This is my first taste of Andrew Wilson's historical crime fiction series set in the 1920s featuring the Queen of Crime as a a undercover sleuth working for the British intelligence officer, Davison, after solving the murder of a British agent in Tenerife previously. This is a well told novel that shows detailed research of Agatha Christie's real life, people she really knew, with Wilson skilfully and seamlessly blending fact with fiction. Wilson's Christie is modest, shrewd, anxious and vulnerable, and still not quite over her first husband leaving her. She travels to Baghdad and the ancient city of Ur to look into the death of Gertrude Bell, the famous Arabist and adventurer, after unsent letters are uncovered which suggest she was murdered by someone working at the Ur archaeological site. Christie's visit was to be the source of the well known crime novel Murder in Mesopotamia, and in time was to culminate in her second marriage to the archaeologist, Max Mallowan, who gets a brief mention here.

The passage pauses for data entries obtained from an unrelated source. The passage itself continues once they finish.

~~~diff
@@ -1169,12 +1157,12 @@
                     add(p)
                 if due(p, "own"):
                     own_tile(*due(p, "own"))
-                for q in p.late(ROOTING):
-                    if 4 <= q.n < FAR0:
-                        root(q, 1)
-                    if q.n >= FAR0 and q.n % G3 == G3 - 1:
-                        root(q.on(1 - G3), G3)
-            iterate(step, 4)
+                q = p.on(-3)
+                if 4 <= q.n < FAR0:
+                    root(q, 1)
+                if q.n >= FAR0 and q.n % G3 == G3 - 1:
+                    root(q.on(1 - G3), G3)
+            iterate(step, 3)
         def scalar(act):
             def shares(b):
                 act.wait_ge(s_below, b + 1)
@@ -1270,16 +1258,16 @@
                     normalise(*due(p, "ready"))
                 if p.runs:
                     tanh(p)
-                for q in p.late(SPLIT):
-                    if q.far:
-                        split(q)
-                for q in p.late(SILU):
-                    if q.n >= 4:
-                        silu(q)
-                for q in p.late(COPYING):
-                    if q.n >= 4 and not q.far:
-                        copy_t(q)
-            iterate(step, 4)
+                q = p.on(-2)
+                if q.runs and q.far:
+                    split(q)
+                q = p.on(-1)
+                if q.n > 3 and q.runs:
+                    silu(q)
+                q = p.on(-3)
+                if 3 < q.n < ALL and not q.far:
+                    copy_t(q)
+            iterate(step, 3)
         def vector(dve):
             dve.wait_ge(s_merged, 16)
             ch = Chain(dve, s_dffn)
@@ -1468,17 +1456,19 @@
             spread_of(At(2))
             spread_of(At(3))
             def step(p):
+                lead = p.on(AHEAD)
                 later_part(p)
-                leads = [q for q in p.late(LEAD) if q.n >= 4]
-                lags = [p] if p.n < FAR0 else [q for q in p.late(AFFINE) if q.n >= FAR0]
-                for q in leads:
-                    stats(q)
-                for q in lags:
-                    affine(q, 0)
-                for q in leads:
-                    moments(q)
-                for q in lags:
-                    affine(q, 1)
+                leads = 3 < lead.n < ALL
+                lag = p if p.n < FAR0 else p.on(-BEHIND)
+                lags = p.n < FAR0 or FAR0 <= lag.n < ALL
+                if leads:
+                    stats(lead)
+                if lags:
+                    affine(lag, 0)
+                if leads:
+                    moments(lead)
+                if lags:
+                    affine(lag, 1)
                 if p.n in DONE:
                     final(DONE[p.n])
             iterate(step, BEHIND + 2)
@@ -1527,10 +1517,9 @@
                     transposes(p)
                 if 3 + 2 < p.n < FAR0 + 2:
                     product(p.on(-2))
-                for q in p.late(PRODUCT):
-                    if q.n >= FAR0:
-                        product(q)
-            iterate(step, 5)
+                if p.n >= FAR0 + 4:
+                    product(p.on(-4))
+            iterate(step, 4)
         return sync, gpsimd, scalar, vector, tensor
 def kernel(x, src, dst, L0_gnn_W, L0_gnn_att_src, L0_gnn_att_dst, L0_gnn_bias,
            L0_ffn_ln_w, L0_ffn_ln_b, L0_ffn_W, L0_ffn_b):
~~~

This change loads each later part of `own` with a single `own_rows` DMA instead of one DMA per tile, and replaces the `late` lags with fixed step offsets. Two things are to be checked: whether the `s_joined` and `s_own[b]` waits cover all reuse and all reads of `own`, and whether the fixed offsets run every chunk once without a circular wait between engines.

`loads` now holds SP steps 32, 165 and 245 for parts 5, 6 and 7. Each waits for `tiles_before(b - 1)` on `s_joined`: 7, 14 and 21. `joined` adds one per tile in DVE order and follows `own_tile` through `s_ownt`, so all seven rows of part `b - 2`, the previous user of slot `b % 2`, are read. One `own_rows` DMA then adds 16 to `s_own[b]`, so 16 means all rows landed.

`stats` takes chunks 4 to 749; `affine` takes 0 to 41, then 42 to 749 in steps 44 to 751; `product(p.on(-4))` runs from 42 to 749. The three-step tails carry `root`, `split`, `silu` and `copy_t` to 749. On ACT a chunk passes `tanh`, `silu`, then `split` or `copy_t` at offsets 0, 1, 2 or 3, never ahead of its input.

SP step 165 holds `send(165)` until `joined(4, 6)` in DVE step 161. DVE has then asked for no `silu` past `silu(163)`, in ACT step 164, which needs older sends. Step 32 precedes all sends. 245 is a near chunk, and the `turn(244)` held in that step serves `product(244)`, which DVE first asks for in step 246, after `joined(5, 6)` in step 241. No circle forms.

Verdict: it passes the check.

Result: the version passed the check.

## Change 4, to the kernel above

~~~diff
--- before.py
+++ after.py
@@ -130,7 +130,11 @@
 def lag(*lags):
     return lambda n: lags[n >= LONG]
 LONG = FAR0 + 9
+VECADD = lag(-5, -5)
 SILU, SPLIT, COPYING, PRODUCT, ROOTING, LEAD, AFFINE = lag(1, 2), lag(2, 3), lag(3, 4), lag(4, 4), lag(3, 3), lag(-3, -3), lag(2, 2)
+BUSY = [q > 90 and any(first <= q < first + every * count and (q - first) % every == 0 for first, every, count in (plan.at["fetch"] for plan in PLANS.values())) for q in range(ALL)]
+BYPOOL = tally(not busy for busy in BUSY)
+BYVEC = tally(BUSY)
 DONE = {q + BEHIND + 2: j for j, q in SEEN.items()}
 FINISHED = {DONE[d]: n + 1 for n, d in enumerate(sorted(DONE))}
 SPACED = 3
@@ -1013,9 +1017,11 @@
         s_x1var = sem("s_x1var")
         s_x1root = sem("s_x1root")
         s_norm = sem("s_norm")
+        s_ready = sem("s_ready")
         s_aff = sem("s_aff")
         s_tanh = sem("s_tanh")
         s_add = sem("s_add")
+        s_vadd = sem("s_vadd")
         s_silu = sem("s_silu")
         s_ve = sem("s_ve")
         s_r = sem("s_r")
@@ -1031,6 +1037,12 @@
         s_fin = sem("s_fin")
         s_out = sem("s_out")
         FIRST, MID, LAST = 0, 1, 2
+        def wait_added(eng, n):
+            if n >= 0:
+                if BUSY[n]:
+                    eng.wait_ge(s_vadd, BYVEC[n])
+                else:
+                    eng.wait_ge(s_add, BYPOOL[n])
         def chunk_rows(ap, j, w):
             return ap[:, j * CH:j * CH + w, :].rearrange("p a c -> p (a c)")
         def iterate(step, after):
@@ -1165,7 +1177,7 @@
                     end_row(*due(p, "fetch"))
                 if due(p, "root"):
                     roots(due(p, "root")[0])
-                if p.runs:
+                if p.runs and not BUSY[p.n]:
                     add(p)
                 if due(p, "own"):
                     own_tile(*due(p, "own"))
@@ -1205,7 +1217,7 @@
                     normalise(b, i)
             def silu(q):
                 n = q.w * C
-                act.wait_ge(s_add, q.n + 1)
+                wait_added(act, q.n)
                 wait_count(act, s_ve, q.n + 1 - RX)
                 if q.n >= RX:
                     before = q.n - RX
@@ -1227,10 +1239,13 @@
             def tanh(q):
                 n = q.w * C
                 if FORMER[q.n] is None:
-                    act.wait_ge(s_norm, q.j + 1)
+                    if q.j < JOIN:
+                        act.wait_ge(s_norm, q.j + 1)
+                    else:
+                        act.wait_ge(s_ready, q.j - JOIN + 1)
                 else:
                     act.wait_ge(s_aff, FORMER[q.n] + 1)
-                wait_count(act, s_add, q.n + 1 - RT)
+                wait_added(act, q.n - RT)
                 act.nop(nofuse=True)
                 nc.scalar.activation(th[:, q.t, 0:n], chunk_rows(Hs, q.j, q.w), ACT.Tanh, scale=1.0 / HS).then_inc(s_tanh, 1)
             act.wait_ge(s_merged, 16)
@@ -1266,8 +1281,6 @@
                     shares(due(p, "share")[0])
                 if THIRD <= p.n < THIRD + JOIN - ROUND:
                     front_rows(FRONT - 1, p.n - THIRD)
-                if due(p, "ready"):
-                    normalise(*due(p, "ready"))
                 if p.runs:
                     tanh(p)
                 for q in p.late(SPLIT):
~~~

At Ur, the dig is run by Leonard Woolley, a man who had a tense relationship with Bell, often disagreeing with her. He is married to the larger than life Katherine, an outspoken woman, whose first husband, a military man who worked for British intelligence, committed suicide. She has a reputation for not liking other woman on the site but has made an exception for Christie whose crime fiction she admires. Katharine is not a well liked woman, volatile, afflicted with fits of mania, loves a cat named Tom that is loathed by everyone else, and experiencing strange hallucinations. Others on the site include Lawrence McRae, and his troubled nephew, Cecil, whose parents are tragically dead, Father Burrows, and the site administrator, Cynthia Jones, an extremely capable and well organised woman. Present are the Americans, the charming dig photographer, Harry Miller, and the very wealthy Archer family, Hubert, his wife, Ruth and daughter, Sarah.
When a murder takes place, the chief and obvious suspect is Katherine, but is she guilty? Christie investigates, only to find nothing is as it seems. Wilson does not shy away from portraying the attitudes and norms of this period of history, the overt racism, a colonial power party to spiriting away ancient Middle Eastern treasures, the locals all looking alike and doing all the actual heavy work on the dig, whilst the British and Americans live in their own little exclusive bubble. All of this adds a sense of authenticity to the storytelling, not to mention the accurate portrayal of the real Christie's visits to the Middle East. This is an engaging mystery, one that I think many fans of Agatha Christie are likely to enjoy reading. Many thanks to Simon and Schuster for an ARC.